Exercise instructions: Check each line of the data for "beats" and select those that have it.

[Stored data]
───

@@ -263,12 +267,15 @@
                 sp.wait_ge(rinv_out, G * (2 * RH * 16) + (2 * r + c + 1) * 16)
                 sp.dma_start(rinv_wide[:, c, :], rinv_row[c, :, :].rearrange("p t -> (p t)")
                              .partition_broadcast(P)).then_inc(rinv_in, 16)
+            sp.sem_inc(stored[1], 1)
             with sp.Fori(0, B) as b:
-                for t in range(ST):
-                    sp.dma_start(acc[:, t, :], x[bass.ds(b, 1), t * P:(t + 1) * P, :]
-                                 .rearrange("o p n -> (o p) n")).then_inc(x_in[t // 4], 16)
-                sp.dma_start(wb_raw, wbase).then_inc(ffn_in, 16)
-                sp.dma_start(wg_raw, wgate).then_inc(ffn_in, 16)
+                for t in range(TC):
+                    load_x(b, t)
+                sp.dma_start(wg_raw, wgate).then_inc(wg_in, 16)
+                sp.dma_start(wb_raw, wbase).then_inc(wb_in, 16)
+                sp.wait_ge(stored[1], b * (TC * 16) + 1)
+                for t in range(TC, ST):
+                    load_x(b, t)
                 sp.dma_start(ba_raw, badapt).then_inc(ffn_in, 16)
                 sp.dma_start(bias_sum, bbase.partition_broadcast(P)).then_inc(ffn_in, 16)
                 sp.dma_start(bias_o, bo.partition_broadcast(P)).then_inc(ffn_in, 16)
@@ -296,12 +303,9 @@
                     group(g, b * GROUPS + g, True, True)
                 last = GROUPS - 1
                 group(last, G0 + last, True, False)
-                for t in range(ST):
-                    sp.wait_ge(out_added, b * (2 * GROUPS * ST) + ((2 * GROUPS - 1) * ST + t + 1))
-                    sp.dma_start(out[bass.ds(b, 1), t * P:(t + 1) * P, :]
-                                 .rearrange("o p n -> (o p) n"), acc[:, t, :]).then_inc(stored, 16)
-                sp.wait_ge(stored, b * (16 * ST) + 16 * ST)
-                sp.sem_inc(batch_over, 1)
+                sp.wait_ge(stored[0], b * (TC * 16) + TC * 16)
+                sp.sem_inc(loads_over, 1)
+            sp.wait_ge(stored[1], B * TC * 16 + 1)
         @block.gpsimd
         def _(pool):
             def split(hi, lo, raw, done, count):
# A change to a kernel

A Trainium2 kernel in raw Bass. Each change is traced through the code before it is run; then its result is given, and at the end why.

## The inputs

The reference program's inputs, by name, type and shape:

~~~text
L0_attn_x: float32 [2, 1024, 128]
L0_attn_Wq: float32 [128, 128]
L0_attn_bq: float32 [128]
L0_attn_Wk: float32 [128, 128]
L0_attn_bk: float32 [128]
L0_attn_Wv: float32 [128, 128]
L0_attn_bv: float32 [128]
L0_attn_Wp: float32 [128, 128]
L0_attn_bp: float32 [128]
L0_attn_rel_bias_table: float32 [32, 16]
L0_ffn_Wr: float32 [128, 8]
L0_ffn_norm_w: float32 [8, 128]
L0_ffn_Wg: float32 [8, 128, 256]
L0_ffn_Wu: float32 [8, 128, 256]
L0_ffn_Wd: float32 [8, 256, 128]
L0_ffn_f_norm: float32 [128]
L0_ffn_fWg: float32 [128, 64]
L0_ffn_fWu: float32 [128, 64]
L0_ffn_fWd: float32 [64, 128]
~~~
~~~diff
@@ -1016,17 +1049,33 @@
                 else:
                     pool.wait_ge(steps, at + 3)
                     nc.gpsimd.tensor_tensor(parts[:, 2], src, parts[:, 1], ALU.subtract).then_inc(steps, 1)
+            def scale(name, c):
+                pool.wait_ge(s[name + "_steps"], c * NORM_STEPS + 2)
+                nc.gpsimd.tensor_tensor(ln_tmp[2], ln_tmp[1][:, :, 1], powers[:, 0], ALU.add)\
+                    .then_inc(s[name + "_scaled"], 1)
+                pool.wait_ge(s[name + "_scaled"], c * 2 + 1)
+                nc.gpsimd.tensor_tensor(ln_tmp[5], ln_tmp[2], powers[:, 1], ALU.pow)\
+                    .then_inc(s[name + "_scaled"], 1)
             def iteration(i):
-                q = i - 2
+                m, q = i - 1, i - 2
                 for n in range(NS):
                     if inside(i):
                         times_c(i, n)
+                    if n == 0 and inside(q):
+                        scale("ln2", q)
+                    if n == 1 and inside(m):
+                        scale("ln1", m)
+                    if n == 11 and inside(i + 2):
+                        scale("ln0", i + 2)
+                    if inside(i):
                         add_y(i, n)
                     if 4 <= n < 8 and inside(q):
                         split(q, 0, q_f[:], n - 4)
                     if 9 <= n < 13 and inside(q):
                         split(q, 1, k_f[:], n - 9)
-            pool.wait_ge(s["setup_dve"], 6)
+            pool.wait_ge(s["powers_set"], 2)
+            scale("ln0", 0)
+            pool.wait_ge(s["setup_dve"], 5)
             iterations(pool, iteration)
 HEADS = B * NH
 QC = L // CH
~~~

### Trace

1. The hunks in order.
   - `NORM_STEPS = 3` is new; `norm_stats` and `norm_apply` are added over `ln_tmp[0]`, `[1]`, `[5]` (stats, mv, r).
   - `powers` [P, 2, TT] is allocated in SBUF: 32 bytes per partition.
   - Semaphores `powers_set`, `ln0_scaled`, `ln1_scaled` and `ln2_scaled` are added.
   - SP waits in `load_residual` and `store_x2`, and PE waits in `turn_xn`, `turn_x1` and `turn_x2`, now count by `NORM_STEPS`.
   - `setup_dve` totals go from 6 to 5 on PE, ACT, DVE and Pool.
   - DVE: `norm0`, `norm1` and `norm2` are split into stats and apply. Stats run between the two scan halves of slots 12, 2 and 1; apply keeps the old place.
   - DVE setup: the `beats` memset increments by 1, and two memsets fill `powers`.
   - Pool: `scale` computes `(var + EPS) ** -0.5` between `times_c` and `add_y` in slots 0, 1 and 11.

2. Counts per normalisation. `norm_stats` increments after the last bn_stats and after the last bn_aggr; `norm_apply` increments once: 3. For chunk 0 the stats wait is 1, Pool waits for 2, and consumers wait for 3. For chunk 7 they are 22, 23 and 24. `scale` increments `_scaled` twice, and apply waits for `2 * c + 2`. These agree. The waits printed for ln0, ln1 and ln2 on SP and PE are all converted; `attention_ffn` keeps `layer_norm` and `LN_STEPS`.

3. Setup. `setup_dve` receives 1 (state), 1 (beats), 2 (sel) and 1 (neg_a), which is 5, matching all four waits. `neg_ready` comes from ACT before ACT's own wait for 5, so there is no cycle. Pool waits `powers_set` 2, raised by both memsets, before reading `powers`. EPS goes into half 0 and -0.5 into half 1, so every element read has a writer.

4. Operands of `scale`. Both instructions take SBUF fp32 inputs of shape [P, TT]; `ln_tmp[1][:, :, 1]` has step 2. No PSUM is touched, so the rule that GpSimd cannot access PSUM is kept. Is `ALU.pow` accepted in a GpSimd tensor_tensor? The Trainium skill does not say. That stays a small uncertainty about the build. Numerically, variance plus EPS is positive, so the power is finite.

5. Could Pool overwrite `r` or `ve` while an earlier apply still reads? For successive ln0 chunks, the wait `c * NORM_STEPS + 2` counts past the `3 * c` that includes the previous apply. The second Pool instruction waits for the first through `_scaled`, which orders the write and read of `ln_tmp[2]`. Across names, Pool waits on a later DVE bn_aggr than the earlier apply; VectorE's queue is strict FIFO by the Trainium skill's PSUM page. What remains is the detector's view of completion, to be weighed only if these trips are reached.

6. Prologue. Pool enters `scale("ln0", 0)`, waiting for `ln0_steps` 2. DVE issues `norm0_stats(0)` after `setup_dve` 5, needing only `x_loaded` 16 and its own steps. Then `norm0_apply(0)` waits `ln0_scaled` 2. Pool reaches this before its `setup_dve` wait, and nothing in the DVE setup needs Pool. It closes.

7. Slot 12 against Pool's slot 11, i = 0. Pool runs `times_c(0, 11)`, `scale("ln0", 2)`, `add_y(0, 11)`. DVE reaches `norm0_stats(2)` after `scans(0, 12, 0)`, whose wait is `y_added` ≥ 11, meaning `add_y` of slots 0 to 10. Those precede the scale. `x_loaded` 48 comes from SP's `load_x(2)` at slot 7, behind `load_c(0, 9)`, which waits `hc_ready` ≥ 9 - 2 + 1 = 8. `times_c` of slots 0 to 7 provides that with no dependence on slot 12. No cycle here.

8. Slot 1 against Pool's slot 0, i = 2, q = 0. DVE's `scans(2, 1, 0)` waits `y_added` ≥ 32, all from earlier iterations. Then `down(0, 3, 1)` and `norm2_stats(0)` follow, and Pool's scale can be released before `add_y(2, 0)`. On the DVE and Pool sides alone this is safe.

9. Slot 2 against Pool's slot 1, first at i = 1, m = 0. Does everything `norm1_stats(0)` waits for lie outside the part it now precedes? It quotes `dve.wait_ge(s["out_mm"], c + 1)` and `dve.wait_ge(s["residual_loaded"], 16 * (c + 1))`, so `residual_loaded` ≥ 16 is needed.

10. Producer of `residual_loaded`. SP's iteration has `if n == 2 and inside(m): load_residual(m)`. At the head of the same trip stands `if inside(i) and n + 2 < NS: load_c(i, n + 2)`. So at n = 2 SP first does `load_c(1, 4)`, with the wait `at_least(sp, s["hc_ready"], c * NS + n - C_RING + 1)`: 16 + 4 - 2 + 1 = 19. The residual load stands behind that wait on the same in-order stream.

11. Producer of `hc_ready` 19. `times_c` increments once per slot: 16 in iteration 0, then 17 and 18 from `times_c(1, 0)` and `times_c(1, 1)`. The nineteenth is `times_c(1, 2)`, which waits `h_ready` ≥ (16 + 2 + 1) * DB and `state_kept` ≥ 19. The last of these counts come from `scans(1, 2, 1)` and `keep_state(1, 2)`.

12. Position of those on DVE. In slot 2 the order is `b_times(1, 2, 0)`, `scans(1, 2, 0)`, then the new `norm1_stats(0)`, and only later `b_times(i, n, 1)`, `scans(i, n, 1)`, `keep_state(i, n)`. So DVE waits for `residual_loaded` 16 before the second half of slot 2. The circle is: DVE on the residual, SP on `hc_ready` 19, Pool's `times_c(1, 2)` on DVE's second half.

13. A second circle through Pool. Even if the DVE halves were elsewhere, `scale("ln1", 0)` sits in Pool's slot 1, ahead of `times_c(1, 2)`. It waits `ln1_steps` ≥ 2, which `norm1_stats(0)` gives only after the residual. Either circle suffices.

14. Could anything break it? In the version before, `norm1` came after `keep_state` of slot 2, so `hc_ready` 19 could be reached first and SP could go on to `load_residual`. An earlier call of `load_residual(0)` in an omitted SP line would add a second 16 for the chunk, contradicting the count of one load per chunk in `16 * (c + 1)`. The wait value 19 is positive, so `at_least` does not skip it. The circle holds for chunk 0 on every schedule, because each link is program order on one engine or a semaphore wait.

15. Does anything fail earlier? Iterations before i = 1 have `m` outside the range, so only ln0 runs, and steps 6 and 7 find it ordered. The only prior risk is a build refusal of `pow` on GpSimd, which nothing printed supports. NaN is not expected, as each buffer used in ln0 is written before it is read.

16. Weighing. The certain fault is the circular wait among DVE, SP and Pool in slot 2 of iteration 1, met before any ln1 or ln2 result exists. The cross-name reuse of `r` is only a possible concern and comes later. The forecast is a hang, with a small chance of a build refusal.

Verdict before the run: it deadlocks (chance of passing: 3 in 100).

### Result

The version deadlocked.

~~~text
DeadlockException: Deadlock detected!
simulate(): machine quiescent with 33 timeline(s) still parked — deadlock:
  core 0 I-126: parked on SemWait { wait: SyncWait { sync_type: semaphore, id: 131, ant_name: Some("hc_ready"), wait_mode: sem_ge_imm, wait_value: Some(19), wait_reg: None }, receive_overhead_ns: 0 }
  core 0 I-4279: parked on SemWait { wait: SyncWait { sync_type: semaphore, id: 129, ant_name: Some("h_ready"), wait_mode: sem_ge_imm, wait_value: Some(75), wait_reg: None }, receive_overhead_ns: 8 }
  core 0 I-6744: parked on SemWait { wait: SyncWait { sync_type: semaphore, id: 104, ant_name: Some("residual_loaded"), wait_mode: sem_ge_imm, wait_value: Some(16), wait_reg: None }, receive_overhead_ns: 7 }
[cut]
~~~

───

Task answer:
   - DVE setup: the `beats` memset increments by 1, and two memsets fill `powers`.
3. Setup. `setup_dve` receives 1 (state), 1 (beats), 2 (sel) and 1 (neg_a), which is 5, matching all four waits. `neg_ready` comes from ACT before ACT's own wait for 5, so there is no cycle. Pool waits `powers_set` 2, raised by both memsets, before reading `powers`. EPS goes into half 0 and -0.5 into half 1, so every element read has a writer.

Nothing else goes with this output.